Vous le voyez, je le répète, le groupe socialiste et républicain porte un regard bienveillant sur les présentes propositions de loi.
Des améliorations ont été apportées en commission ; je pense notamment à la suppression de la condamnation à une amende civile de 10 000 euros en cas d’appel ou de pourvoi jugé dilatoire ou abusif en matière pénale. C’était un obstacle à l’accès à la justice et une atteinte aux règles du procès équitable. C’est une bonne chose que la commission et ses rapporteurs, que je salue, aient accepté à deux reprises de prendre en considération la proposition du groupe socialiste et républicain.
Je remercie également la commission d’avoir, grâce à un débat lancé par le dépôt d’un amendement que j’ai défendu au nom du groupe socialiste et républicain, acté la mise en place d’un groupe de travail sur la présomption irréfragable de non-consentement des mineurs à un acte de pénétration sexuelle. Je me permets cette digression, car, si le lien avec le texte est certes ténu, cette question relève également de l’amélioration de la justice. Nous comblerions ici un vide juridique qu’une actualité judiciaire douloureuse nous a rappelé il y a quelque temps.
Malgré ces points d’accord, nous avons plusieurs points de divergence avec la proposition de loi ordinaire. La réinstauration d’une contribution à l’aide juridictionnelle et l’inscription dans la loi du principe d’une consultation juridique préalable à la demande d’aide juridictionnelle afin de vérifier que l’action envisagée ne paraît pas manifestement irrecevable ne sont pas de bonnes mesures. Ce sont plutôt des obstacles pour l’accès à la justice pour tous. En mettant en place des démarches supplémentaires, vous empêcherez les plus précaires d’accéder au juge.
Par ailleurs, baisser les seuils d’aménagement de peine ou étendre le suivi socio-judiciaire ne nous semble pas cohérent avec la volonté de rendre les peines plus efficaces et donc avec l’esprit du texte. Je développerai ces points plus longuement lors de l’examen des amendements, et Marie-Pierre de la Gontrie évoquera les voies et moyens pour lutter contre le phénomène de surpopulation carcérale lorsqu’elle présentera à la Haute Assemblée un amendement sur ce sujet.

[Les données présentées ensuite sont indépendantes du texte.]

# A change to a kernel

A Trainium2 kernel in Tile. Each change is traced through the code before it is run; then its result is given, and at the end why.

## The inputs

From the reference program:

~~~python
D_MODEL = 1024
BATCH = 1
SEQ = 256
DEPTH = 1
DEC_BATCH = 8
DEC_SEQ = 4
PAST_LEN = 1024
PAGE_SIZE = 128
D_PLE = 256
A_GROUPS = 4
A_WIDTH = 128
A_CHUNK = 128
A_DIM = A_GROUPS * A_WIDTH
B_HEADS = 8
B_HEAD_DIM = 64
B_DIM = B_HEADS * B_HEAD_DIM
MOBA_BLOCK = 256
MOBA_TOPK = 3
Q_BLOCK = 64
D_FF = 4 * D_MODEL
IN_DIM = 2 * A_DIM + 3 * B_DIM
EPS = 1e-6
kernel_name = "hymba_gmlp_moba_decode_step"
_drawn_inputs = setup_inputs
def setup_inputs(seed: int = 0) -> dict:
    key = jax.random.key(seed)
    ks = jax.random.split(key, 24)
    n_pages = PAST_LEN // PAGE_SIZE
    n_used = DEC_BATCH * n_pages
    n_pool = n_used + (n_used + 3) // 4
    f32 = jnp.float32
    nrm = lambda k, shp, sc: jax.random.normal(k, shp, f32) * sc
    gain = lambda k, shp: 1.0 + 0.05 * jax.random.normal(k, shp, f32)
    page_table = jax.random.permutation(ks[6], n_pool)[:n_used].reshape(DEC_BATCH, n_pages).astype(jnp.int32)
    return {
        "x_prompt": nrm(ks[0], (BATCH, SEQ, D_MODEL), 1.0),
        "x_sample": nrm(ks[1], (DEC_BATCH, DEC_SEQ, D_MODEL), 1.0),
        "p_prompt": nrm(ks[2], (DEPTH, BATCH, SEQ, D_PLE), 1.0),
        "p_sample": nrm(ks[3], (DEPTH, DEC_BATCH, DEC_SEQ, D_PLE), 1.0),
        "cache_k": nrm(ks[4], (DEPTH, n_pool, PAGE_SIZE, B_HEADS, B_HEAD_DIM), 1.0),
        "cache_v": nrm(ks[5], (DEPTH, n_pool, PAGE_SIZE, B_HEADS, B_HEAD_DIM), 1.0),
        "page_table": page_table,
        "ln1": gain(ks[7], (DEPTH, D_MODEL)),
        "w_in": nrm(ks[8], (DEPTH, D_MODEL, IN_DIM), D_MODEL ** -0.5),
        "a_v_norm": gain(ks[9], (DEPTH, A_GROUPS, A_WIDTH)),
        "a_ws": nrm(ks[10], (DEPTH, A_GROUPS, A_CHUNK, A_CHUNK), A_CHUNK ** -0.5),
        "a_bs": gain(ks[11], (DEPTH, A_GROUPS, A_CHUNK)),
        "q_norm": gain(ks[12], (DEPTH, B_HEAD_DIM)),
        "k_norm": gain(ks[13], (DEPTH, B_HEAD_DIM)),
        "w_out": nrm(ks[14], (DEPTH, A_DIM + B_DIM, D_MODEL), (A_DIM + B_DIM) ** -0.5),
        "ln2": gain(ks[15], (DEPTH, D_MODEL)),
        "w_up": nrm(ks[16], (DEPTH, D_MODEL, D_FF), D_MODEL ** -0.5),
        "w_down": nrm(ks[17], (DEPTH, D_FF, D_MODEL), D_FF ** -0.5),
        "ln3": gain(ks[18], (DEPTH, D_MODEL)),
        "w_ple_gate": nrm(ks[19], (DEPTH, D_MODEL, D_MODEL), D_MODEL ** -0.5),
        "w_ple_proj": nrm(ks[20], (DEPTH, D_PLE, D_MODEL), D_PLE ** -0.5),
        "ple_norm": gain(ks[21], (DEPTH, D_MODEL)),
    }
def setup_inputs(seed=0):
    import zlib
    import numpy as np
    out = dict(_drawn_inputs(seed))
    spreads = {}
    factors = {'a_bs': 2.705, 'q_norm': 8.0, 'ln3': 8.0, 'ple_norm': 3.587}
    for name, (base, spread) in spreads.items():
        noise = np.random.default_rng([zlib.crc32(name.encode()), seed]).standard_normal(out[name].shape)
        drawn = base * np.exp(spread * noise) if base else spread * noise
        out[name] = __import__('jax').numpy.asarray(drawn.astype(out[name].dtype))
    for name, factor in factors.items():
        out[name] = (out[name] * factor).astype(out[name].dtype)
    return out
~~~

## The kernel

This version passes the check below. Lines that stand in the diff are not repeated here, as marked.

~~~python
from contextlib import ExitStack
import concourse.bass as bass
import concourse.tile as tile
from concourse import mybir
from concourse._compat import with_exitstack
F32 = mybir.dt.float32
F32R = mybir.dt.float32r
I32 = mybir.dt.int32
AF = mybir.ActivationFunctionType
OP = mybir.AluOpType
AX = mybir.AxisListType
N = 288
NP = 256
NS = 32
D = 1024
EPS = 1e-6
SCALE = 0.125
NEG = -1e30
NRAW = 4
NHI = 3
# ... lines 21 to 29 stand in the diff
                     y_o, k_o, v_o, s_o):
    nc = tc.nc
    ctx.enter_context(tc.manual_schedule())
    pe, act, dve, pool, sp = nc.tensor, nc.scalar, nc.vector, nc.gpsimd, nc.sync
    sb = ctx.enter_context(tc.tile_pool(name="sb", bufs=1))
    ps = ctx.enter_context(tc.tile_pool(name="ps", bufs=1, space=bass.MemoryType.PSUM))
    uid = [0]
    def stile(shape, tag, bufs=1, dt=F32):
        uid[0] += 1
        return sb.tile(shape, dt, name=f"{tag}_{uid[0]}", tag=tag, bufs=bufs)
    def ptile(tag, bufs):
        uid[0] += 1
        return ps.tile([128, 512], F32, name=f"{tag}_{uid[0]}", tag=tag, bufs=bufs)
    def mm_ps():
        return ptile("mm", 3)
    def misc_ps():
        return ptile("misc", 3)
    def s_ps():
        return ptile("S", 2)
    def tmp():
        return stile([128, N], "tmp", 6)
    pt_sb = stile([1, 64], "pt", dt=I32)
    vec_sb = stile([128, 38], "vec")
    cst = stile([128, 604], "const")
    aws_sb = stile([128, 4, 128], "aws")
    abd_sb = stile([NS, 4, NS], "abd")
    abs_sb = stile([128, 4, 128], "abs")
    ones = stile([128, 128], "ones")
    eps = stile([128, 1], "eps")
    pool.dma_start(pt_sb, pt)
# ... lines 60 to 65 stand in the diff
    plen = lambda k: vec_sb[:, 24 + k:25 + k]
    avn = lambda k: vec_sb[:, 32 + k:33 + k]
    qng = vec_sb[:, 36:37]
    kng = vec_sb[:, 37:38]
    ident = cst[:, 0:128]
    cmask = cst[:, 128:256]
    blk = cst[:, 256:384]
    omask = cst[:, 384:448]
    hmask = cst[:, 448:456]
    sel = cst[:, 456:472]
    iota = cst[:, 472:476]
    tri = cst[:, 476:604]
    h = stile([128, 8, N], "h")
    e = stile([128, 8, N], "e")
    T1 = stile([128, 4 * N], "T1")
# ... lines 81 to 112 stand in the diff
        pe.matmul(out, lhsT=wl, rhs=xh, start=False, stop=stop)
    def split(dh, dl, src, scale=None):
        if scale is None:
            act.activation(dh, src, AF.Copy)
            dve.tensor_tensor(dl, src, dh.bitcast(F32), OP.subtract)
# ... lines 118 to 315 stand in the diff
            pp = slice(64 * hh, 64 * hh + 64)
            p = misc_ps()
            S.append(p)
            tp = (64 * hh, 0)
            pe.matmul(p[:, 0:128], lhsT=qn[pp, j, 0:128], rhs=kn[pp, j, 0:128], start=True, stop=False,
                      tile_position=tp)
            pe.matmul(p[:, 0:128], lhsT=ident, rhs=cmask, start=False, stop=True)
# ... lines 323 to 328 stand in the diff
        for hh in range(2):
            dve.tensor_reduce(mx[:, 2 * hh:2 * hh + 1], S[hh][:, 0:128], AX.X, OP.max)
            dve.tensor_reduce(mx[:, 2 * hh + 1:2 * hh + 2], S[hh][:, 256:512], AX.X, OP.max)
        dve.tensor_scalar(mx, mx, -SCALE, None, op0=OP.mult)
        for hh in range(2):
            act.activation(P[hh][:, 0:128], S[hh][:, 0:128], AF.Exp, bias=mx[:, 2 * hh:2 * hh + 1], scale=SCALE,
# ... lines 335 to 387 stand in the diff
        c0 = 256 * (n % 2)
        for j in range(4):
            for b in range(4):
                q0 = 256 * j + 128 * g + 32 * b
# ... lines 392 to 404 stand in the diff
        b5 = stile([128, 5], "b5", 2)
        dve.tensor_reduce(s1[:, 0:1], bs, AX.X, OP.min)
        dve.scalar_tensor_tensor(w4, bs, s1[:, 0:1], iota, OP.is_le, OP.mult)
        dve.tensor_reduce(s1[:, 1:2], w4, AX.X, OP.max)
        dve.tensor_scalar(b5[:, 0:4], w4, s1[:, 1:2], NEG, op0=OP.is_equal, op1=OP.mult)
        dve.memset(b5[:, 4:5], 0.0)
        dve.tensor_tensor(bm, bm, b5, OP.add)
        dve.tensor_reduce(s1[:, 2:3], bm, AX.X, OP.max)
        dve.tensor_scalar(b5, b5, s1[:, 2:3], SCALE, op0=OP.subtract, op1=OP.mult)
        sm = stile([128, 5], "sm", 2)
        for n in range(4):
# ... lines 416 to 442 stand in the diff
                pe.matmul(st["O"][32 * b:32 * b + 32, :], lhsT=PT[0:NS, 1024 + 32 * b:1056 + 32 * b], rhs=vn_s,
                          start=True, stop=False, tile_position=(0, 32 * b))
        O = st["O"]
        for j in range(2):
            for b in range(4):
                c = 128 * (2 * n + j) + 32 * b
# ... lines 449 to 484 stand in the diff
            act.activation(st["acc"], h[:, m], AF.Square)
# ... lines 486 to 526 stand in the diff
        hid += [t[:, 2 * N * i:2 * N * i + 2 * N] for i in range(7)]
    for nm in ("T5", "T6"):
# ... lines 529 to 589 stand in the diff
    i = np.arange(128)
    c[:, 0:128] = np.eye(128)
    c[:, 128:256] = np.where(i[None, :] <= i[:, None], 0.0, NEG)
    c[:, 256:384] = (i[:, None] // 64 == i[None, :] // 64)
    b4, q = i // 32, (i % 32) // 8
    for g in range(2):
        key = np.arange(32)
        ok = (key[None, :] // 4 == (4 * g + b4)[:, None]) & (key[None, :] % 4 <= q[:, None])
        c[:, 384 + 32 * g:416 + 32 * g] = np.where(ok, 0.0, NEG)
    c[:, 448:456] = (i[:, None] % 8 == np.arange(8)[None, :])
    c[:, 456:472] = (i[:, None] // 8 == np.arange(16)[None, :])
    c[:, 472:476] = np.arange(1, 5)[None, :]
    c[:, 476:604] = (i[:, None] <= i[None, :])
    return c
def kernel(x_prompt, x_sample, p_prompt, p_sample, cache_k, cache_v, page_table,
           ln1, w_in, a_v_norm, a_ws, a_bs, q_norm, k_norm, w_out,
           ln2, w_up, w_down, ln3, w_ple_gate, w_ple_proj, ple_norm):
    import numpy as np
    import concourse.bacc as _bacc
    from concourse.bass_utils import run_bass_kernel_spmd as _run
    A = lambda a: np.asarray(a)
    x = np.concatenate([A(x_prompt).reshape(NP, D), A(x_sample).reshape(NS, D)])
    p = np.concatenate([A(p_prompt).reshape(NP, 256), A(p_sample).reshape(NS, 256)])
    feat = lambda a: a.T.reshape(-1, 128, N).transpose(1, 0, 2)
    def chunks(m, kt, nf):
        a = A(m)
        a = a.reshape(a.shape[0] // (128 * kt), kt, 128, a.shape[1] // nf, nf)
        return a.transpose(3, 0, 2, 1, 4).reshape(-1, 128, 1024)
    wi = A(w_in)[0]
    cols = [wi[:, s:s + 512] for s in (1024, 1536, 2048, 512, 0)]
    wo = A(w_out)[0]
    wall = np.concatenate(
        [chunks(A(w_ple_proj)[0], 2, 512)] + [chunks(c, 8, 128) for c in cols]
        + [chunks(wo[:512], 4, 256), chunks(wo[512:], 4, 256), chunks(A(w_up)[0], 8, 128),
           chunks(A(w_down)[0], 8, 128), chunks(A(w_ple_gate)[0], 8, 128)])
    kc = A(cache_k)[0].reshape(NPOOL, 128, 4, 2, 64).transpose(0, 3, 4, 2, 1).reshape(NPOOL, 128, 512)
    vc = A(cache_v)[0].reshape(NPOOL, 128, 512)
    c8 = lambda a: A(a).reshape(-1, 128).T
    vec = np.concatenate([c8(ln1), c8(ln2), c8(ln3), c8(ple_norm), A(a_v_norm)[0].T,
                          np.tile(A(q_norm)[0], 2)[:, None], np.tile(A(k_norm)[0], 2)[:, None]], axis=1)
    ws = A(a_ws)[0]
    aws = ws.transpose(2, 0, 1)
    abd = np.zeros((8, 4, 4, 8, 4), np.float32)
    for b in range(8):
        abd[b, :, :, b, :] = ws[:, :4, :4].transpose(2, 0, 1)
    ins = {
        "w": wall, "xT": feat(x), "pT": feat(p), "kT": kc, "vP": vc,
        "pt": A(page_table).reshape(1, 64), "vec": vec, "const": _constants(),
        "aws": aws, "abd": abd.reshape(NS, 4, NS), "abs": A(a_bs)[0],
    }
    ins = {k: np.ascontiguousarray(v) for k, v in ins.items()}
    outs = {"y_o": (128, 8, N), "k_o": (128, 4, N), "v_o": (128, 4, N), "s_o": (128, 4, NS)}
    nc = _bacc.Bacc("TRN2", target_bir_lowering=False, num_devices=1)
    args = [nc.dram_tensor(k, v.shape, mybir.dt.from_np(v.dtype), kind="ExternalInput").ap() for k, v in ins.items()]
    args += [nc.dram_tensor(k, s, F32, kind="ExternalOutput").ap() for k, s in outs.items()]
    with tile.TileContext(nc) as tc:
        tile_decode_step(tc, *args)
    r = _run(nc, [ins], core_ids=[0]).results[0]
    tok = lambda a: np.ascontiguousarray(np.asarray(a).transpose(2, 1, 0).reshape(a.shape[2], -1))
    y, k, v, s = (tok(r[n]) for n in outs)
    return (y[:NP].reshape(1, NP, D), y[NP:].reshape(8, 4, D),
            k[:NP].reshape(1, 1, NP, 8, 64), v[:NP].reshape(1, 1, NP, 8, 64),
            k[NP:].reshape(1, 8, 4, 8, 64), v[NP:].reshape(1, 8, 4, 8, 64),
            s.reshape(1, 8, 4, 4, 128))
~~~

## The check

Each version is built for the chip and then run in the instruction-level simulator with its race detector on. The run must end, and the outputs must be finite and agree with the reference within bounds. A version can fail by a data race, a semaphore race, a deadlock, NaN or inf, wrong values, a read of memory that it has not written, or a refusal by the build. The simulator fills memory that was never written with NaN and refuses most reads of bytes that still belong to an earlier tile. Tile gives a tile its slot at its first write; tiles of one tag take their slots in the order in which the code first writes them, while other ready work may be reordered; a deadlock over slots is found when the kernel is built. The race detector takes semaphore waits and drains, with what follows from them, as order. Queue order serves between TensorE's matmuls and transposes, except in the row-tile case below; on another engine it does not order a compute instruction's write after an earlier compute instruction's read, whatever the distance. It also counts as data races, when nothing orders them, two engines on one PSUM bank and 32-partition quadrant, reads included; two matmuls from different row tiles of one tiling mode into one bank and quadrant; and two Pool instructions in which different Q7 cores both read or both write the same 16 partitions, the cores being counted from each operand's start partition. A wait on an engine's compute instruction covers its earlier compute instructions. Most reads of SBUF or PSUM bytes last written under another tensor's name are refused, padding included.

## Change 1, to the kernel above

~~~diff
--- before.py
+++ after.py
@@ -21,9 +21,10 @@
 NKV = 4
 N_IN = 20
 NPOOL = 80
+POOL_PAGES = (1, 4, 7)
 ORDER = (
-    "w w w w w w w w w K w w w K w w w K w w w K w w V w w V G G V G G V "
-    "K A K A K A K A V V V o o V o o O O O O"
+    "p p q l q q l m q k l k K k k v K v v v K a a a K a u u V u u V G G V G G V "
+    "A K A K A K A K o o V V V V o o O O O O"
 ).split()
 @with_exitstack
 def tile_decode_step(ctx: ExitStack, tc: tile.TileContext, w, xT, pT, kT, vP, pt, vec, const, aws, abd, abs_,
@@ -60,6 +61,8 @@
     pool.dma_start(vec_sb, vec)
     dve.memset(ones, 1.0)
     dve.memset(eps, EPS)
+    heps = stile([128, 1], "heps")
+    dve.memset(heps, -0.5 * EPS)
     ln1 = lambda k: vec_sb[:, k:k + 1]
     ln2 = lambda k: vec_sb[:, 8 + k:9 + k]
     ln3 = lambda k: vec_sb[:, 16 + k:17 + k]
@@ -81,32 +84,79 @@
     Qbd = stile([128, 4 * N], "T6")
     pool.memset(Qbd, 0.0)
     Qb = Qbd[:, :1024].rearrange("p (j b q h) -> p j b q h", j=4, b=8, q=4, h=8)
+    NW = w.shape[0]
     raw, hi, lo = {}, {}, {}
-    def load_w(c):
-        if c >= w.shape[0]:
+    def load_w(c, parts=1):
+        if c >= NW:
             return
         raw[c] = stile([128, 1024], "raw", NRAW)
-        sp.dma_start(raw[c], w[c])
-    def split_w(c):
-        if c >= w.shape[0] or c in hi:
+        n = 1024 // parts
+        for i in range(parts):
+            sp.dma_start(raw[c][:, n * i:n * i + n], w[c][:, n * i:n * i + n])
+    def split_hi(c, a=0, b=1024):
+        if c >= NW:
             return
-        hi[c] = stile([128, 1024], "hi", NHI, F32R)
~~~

Pour conclure, je suis heureux que nous œuvrions ensemble pour surmonter les obstacles importants qui s’offrent à nous et que nous fassions preuve d’intelligence collective pour conforter la confiance des Français en leur justice. Nous ne pourrons pas être d’accord sur tout, c’est l’essence même de la démocratie, mais il convient de nous rassembler pour avancer sur les sujets qui sont la clé de voûte de la République. J’en appelle donc encore une fois à vous, madame la garde des sceaux : rejoignez-nous pour qu’ensemble nous accélérions un processus qui sera porteur de progrès supplémentaires pour tous nos concitoyens et donnera l’image d’une République ferme et généreuse.